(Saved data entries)

· · · · ·

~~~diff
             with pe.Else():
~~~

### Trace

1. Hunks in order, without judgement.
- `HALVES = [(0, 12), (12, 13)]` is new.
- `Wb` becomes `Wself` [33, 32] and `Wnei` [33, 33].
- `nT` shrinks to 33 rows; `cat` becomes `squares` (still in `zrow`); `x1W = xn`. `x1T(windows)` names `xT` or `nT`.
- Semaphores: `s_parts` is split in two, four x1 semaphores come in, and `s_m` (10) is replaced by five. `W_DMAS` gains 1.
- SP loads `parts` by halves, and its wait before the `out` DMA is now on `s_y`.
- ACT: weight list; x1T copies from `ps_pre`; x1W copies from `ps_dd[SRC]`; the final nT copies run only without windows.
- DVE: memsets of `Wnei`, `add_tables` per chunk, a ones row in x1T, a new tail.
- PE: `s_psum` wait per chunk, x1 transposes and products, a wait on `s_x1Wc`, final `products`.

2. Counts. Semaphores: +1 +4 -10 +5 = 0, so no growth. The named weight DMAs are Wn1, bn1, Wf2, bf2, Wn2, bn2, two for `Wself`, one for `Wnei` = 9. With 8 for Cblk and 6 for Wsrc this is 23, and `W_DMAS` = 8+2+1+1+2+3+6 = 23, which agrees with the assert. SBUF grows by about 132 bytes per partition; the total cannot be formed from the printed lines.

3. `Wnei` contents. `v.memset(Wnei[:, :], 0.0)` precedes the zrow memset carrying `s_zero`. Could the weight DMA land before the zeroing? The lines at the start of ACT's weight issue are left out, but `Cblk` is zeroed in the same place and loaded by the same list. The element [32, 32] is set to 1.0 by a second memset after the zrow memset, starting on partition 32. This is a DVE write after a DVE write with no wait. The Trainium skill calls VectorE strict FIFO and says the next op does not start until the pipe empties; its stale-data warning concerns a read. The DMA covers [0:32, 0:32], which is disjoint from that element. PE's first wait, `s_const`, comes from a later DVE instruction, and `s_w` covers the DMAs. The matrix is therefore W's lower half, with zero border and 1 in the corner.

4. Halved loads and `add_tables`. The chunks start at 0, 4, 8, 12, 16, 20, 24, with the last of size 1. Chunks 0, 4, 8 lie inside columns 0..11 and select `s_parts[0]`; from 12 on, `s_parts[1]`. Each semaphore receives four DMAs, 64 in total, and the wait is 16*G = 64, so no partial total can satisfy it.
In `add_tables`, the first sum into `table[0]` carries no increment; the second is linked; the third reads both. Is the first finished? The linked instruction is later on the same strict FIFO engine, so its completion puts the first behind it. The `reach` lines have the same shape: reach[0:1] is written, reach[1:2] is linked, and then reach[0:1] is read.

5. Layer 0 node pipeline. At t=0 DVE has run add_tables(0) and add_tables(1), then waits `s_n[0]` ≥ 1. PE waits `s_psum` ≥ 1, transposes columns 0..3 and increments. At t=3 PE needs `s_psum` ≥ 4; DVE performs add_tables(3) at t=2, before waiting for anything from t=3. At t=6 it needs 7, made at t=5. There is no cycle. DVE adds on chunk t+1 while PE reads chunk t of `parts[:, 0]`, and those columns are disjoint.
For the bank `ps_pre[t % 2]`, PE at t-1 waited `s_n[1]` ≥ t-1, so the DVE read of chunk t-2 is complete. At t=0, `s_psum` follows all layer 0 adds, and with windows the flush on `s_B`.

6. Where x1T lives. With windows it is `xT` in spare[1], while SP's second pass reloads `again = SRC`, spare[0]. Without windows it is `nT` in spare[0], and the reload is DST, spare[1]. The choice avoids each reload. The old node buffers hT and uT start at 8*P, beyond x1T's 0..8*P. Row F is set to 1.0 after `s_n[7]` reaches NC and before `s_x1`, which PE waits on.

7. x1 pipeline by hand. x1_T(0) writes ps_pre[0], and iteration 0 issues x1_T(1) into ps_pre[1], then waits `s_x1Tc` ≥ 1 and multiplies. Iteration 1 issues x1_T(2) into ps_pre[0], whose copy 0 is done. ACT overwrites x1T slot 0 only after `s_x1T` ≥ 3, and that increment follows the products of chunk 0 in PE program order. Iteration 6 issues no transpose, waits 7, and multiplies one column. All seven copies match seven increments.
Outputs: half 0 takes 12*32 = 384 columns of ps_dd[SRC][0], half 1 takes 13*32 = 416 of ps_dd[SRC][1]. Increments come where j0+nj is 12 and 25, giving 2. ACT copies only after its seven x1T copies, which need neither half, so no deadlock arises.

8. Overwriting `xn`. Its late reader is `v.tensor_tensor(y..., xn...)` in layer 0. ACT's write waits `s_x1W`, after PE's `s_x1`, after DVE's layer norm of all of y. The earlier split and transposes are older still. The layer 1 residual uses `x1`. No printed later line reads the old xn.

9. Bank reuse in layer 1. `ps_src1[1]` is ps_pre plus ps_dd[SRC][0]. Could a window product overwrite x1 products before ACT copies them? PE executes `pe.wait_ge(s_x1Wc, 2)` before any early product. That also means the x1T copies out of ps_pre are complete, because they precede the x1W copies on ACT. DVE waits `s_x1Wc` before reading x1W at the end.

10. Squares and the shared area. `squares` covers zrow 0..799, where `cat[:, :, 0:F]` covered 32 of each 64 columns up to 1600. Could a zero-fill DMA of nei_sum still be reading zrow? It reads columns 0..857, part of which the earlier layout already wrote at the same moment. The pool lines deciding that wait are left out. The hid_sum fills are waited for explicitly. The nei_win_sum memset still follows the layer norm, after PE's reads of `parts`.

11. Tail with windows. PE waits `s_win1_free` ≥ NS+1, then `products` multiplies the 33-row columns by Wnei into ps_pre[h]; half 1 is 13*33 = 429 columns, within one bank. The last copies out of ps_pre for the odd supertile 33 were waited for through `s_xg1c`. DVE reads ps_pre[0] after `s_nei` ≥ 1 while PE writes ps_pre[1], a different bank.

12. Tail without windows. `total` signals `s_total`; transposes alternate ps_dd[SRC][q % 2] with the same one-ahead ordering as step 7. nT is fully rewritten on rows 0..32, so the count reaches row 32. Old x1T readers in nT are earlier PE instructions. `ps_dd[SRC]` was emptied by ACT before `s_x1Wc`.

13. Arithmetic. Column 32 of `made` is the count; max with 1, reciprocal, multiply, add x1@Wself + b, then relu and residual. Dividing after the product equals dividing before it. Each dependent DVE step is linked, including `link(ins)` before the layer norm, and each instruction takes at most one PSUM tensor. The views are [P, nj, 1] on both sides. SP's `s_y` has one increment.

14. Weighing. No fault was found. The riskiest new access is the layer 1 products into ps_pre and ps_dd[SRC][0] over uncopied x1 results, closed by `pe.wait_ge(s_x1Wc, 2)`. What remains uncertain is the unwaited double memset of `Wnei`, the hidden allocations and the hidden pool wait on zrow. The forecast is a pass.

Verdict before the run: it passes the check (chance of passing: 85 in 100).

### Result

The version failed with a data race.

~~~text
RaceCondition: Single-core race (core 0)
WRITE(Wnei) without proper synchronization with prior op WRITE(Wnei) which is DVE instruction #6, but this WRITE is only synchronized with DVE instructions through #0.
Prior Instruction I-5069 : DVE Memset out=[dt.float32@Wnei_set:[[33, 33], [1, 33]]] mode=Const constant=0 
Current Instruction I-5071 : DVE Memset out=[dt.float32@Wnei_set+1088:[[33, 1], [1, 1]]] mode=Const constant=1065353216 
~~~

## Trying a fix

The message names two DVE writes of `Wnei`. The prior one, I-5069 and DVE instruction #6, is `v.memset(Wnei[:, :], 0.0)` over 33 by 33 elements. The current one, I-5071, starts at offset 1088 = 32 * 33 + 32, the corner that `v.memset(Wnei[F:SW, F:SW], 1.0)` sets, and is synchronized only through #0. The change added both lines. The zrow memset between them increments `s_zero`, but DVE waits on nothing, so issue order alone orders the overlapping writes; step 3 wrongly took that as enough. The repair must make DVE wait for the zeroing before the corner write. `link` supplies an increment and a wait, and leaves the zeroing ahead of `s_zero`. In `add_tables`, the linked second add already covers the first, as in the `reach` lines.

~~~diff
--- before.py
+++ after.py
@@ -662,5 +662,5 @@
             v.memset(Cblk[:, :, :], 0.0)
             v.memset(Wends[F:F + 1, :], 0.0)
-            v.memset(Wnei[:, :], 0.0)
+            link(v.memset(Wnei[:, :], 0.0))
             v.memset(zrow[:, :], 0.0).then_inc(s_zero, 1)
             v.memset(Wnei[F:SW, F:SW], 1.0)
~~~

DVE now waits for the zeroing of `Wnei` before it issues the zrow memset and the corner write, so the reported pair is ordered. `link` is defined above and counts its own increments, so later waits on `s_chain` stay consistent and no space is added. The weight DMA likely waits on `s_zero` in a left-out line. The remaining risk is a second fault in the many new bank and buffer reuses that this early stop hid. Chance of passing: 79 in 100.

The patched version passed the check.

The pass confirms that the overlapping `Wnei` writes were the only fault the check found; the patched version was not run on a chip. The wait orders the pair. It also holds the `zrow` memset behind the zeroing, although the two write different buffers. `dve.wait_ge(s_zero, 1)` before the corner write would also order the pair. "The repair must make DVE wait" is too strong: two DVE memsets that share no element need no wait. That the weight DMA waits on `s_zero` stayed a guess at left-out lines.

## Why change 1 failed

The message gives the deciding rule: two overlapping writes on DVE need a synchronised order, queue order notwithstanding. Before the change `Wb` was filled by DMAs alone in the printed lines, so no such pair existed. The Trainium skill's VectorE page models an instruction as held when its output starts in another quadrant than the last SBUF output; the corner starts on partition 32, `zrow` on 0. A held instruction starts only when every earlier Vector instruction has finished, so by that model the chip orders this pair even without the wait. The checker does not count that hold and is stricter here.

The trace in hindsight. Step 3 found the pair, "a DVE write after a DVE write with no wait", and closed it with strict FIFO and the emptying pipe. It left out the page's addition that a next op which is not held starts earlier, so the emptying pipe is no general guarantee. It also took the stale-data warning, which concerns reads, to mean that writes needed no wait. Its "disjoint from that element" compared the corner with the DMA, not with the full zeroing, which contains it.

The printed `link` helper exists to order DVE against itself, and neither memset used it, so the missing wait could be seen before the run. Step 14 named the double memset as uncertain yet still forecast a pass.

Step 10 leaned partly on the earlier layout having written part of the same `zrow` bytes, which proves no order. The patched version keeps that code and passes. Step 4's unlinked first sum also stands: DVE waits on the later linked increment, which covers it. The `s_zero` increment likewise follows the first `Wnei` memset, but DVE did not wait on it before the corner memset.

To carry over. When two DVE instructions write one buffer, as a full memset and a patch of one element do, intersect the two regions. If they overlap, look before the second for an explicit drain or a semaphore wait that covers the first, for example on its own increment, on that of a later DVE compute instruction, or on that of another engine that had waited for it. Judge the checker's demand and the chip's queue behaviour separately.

· · · · ·

Problem.
Nothing but the lines above from the one containing "12. Tail without" through the one containing "WRITE(Wnei) without proper" should appear in the answer, each repeated exactly.

Result for this task.
12. Tail without windows. `total` signals `s_total`; transposes alternate ps_dd[SRC][q % 2] with the same one-ahead ordering as step 7. nT is fully rewritten on rows 0..32, so the count reaches row 32. Old x1T readers in nT are earlier PE instructions. `ps_dd[SRC]` was emptied by ACT before `s_x1Wc`.

13. Arithmetic. Column 32 of `made` is the count; max with 1, reciprocal, multiply, add x1@Wself + b, then relu and residual. Dividing after the product equals dividing before it. Each dependent DVE step is linked, including `link(ins)` before the layer norm, and each instruction takes at most one PSUM tensor. The views are [P, nj, 1] on both sides. SP's `s_y` has one increment.

14. Weighing. No fault was found. The riskiest new access is the layer 1 products into ps_pre and ps_dd[SRC][0] over uncopied x1 results, closed by `pe.wait_ge(s_x1Wc, 2)`. What remains uncertain is the unwaited double memset of `Wnei`, the hidden allocations and the hidden pool wait on zrow. The forecast is a pass.

Verdict before the run: it passes the check (chance of passing: 85 in 100).

### Result

The version failed with a data race.

~~~text
RaceCondition: Single-core race (core 0)
WRITE(Wnei) without proper synchronization with prior op WRITE(Wnei) which is DVE instruction #6, but this WRITE is only synchronized with DVE instructions through #0.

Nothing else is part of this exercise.